HDFS-2338 | Major | Configuration option to enable/disable webhdfs.

Added a conf property dfs.webhdfs.enabled for enabling/disabling webhdfs.

HDFS-2318 | Major | Provide authentication to webhdfs using SPNEGO

Added two new conf properties dfs.web.authentication.kerberos.principal and dfs.web.authentication.kerberos.keytab for the SPNEGO servlet filter.

HDFS-2202 | Major | Changes to balancer bandwidth should not require datanode restart.

New dfsadmin command added: [-setBalancerBandwidth <bandwidth>] where bandwidth is max network bandwidth in bytes per second that the balancer is allowed to use on each datanode during balacing.

This is an incompatible change in 0.23. The versions of ClientProtocol and DatanodeProtocol are changed.

HDFS-1554 | Major | Append 0.20: New semantics for recoverLease

Change recoverLease API to return if the file is closed or not. It also change the semantics of recoverLease to start lease recovery immediately.

HDFS-630 | Major | In DFSOutputStream.nextBlockOutputStream(), the client can exclude specific datanodes when locating the next block.

WARNING: No release note provided for this incompatible change.

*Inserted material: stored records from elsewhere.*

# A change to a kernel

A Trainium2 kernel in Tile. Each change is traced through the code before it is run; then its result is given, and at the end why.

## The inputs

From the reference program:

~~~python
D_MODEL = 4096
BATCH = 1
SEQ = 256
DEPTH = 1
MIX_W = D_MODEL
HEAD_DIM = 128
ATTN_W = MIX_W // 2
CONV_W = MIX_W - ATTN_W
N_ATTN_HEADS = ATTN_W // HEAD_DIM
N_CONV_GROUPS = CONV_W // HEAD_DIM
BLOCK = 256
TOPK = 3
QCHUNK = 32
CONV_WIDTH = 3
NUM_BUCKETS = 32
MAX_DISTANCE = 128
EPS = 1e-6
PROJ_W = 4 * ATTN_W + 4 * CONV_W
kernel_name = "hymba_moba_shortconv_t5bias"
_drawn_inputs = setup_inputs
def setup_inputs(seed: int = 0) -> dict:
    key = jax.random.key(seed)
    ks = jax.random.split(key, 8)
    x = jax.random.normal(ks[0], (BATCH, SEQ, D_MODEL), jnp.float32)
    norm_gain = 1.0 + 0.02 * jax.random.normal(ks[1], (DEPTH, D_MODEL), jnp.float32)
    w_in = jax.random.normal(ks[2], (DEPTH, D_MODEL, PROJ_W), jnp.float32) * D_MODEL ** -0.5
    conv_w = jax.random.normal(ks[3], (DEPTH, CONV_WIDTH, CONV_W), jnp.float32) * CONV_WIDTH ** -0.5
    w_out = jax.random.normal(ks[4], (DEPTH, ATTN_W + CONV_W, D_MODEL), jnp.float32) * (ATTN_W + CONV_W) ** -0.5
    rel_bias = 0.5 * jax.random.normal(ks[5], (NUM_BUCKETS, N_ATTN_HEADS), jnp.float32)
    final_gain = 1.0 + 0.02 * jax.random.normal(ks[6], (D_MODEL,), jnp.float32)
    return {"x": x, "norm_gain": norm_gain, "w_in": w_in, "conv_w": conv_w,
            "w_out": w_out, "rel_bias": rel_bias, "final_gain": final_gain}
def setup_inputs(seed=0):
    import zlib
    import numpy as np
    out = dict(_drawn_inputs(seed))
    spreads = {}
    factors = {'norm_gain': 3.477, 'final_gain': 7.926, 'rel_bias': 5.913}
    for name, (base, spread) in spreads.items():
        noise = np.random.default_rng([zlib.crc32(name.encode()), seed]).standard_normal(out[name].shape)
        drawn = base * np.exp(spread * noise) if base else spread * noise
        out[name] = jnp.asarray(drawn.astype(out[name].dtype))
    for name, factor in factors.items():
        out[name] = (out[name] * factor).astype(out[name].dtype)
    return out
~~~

MAPREDUCE-3112 | Major | Calling hadoop cli inside mapreduce job leads to errors

Removed inheritance of certain server environment variables (HADOOP_OPTS and HADOOP_ROOT_LOGGER) in task attempt process.

MAPREDUCE-3081 | Major | Change the name format for hadoop core and vaidya jar to be hadoop-{core/vaidya}-{version}.jar in vaidya.sh

contrib/vaidya/bin/vaidya.sh script fixed to use appropriate jars and classpath

MAPREDUCE-2777 | Major | Backport MAPREDUCE-220 to Hadoop 20 security branch

Adds cumulative cpu usage and total heap usage to task counters. This is a backport of MAPREDUCE-220 and MAPREDUCE-2469.

MAPREDUCE-2764 | Major | Fix renewal of dfs delegation tokens

Generalizes token renewal and canceling to a common interface and provides a plugin interface for adding renewers for new kinds of tokens. Hftp changed to store the tokens as HFTP and renew them over http.

MAPREDUCE-2494 | Major | Make the distributed cache delete entires using LRU priority

Added config option mapreduce.tasktracker.cache.local.keep.pct to the TaskTracker. It is the target percentage of the local distributed cache that should be kept in between garbage collection runs. In practice it will delete unused distributed cache entries in LRU order until the size of the cache is less than mapreduce.tasktracker.cache.local.keep.pct of the maximum cache size. This is a floating point value between 0.0 and 1.0. The default is 0.95.

MAPREDUCE-2187 | Major | map tasks timeout during sorting

I just committed this. Thanks Anupam!